Task brief: In the entries that follow, find the line containing "nc.scalar.copy(o, e_ps)"; from there, copy every line exactly through the line containing "r = sq0[0:C]".

Dataset excerpts:
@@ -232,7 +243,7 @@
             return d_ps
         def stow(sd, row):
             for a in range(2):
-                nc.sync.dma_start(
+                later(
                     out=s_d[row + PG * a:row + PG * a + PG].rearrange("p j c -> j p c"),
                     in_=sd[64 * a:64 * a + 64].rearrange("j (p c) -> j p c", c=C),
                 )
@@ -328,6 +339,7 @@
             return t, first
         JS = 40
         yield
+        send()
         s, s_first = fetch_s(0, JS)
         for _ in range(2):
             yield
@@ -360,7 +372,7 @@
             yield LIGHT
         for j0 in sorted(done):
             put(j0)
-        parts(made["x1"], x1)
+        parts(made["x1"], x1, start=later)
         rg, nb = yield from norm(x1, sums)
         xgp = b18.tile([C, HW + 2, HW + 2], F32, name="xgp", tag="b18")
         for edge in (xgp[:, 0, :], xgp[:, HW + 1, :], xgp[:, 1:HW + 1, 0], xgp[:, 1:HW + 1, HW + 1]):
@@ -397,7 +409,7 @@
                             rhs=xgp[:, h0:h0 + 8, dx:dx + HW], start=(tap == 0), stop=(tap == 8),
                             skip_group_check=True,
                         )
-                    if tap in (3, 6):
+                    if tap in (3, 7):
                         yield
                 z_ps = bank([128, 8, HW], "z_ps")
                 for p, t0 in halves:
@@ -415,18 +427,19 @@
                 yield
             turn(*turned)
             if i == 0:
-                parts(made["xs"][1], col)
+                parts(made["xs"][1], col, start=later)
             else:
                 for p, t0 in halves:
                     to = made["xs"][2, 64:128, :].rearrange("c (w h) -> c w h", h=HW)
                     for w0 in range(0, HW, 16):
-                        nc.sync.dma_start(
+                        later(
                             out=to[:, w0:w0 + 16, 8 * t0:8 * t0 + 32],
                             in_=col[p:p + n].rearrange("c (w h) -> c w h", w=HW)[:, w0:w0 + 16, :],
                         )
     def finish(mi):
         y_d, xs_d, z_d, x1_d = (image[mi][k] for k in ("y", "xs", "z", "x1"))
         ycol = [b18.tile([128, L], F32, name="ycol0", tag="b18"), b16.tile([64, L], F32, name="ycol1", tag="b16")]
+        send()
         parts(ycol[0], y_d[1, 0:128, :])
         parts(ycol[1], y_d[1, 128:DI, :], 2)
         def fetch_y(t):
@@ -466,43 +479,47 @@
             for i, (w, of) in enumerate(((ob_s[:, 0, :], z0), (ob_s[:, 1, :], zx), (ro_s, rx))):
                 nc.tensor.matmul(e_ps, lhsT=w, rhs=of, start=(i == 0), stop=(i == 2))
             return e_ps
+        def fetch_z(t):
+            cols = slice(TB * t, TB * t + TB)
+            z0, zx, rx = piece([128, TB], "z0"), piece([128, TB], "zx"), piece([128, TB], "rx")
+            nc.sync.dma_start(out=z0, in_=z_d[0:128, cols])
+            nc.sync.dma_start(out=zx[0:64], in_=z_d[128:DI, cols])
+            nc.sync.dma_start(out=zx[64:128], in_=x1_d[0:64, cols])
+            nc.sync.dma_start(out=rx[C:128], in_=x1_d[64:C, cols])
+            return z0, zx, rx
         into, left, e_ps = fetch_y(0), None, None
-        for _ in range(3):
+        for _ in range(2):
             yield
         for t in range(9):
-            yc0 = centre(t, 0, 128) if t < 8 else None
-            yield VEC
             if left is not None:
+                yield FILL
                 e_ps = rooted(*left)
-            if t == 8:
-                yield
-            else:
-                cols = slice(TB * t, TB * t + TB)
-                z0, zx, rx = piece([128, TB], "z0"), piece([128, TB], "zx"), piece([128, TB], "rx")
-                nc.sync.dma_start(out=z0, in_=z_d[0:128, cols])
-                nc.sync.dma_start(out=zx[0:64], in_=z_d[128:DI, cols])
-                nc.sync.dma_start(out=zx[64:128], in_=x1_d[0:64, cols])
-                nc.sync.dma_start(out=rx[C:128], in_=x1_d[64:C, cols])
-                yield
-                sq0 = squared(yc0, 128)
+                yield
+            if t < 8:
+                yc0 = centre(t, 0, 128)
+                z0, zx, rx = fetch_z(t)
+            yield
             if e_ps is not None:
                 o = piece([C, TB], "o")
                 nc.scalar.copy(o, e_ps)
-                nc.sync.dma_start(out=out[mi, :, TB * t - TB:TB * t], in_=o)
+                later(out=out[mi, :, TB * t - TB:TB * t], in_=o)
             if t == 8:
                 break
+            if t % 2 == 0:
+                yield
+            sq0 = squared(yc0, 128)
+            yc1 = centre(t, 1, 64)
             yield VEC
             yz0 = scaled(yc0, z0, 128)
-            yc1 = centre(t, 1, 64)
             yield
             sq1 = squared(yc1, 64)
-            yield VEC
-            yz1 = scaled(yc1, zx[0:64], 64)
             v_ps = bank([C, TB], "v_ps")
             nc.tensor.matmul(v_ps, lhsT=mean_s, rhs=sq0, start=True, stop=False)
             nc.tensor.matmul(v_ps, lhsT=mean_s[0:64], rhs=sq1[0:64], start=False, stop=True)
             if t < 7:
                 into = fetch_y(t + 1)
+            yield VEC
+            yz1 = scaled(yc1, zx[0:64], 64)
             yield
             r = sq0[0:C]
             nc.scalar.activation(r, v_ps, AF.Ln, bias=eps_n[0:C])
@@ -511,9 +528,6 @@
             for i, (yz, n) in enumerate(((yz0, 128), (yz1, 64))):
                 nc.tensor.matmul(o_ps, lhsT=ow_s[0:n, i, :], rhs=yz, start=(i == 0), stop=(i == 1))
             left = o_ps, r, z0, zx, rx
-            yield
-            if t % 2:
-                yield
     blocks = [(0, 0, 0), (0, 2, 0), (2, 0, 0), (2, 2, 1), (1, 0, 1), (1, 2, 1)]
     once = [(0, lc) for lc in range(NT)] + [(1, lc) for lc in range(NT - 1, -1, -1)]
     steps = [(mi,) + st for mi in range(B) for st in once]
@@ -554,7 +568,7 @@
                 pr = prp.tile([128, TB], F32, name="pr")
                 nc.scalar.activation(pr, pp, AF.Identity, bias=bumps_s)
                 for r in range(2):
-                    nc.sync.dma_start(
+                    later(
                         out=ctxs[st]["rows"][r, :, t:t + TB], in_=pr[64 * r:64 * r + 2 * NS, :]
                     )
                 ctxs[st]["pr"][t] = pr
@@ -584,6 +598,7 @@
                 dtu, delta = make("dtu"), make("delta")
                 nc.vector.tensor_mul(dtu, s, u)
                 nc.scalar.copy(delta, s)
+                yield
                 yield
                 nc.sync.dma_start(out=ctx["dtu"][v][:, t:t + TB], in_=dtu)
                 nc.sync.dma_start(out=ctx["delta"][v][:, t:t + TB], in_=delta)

==

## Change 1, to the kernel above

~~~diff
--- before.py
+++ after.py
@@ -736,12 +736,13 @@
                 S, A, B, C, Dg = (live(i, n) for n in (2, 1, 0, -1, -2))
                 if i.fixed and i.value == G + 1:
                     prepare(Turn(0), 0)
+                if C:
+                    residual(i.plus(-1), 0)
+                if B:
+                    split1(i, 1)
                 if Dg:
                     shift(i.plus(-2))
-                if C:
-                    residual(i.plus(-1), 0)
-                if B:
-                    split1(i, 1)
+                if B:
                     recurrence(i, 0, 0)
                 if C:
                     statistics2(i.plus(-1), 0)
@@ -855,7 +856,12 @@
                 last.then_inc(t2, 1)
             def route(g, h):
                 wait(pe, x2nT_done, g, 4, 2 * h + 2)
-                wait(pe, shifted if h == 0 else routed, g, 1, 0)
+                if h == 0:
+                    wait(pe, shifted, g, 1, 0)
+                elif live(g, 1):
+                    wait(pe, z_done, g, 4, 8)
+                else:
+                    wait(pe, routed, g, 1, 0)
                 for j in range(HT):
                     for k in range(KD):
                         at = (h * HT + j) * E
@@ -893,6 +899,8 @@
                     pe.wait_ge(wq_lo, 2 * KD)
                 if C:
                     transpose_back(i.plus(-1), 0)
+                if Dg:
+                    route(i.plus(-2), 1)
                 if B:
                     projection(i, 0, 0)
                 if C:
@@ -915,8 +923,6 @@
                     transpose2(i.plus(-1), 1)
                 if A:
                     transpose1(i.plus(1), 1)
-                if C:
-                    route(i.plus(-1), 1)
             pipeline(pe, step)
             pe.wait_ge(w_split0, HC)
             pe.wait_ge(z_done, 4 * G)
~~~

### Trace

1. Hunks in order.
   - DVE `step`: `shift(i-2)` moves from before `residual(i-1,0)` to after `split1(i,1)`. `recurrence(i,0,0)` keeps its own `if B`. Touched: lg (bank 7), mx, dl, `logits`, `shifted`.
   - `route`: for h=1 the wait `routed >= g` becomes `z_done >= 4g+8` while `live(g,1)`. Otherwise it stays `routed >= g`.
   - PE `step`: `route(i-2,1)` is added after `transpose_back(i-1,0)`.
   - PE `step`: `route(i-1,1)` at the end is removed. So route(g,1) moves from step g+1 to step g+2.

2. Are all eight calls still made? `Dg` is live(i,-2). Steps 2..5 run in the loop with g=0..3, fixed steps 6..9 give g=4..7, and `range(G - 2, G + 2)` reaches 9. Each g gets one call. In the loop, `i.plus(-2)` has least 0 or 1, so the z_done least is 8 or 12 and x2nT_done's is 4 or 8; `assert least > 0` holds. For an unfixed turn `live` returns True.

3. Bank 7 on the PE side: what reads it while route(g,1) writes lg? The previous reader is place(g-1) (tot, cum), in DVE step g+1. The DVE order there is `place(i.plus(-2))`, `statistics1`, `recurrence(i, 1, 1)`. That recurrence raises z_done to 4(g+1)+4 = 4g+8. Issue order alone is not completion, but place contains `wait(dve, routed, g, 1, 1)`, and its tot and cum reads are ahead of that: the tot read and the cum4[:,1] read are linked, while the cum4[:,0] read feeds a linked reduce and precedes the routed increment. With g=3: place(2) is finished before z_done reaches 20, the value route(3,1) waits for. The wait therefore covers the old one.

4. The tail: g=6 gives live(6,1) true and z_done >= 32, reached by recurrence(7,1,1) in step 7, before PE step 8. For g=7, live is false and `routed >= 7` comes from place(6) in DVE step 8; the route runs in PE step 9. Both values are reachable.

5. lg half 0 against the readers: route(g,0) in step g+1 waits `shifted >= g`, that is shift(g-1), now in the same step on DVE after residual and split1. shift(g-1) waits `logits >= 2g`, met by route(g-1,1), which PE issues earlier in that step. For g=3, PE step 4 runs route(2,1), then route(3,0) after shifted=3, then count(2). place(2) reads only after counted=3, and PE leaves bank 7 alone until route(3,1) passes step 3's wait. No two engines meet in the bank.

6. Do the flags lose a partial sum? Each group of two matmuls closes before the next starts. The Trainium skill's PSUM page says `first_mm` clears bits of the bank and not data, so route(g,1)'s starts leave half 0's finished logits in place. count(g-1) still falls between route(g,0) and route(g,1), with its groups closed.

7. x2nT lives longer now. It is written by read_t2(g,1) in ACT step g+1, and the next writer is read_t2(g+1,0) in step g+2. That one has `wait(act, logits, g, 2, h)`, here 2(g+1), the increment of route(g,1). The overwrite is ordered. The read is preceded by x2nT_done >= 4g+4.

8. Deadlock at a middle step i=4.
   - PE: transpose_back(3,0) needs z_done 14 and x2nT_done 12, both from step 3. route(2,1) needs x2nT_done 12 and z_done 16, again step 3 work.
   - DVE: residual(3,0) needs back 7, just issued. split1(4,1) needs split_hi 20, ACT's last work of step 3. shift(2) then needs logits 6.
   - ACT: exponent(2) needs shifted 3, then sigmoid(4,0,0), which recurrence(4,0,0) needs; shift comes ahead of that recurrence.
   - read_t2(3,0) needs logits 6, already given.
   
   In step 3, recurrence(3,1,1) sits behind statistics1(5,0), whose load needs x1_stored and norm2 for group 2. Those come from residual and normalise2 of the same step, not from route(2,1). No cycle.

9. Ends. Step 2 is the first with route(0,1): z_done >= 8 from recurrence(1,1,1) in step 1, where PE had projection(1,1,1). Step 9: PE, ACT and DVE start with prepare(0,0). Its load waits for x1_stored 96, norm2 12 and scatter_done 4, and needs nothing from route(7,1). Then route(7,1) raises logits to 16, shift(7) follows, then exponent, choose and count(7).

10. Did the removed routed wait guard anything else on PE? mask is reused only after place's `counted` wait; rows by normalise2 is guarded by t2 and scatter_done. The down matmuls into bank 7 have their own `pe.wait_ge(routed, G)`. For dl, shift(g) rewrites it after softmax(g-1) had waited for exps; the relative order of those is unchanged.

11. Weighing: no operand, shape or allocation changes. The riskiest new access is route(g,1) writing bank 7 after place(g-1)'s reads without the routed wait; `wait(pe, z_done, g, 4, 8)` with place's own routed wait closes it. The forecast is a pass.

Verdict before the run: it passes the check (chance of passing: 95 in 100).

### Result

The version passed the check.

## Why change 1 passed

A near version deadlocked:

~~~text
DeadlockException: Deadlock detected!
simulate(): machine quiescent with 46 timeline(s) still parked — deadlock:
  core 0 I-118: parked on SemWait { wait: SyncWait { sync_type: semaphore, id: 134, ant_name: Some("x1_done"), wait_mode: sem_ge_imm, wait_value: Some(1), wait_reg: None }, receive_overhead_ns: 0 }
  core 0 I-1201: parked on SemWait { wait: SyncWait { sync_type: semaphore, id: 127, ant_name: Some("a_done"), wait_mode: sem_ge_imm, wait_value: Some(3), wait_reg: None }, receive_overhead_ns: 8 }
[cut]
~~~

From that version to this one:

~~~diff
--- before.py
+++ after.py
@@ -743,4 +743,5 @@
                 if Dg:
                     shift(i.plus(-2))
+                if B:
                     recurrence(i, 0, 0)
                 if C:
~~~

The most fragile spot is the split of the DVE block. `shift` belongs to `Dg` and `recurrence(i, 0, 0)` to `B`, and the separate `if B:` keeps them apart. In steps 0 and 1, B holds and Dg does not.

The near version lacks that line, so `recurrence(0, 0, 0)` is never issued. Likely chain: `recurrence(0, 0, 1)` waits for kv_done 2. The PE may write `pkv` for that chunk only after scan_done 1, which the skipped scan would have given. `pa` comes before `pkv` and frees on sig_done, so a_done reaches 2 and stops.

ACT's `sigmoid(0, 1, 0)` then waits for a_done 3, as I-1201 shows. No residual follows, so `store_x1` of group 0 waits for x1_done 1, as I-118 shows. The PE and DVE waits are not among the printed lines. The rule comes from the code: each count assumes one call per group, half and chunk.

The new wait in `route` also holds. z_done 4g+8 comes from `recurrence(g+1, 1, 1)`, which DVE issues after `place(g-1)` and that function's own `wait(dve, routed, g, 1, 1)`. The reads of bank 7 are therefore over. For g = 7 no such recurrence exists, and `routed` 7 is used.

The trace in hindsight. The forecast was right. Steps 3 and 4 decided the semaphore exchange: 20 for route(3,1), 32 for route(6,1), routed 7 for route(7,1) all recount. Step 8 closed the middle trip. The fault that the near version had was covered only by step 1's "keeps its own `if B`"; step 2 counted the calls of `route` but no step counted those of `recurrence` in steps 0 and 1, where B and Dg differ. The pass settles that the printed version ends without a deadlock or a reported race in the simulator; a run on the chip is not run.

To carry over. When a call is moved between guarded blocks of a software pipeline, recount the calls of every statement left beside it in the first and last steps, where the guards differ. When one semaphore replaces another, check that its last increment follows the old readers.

Response for this exercise:
                 nc.scalar.copy(o, e_ps)
-                nc.sync.dma_start(out=out[mi, :, TB * t - TB:TB * t], in_=o)
+                later(out=out[mi, :, TB * t - TB:TB * t], in_=o)
             if t == 8:
                 break
+            if t % 2 == 0:
+                yield
+            sq0 = squared(yc0, 128)
+            yc1 = centre(t, 1, 64)
             yield VEC
             yz0 = scaled(yc0, z0, 128)
-            yc1 = centre(t, 1, 64)
             yield
             sq1 = squared(yc1, 64)
-            yield VEC
-            yz1 = scaled(yc1, zx[0:64], 64)
             v_ps = bank([C, TB], "v_ps")
             nc.tensor.matmul(v_ps, lhsT=mean_s, rhs=sq0, start=True, stop=False)
             nc.tensor.matmul(v_ps, lhsT=mean_s[0:64], rhs=sq1[0:64], start=False, stop=True)
             if t < 7:
                 into = fetch_y(t + 1)
+            yield VEC
+            yz1 = scaled(yc1, zx[0:64], 64)
             yield
             r = sq0[0:C]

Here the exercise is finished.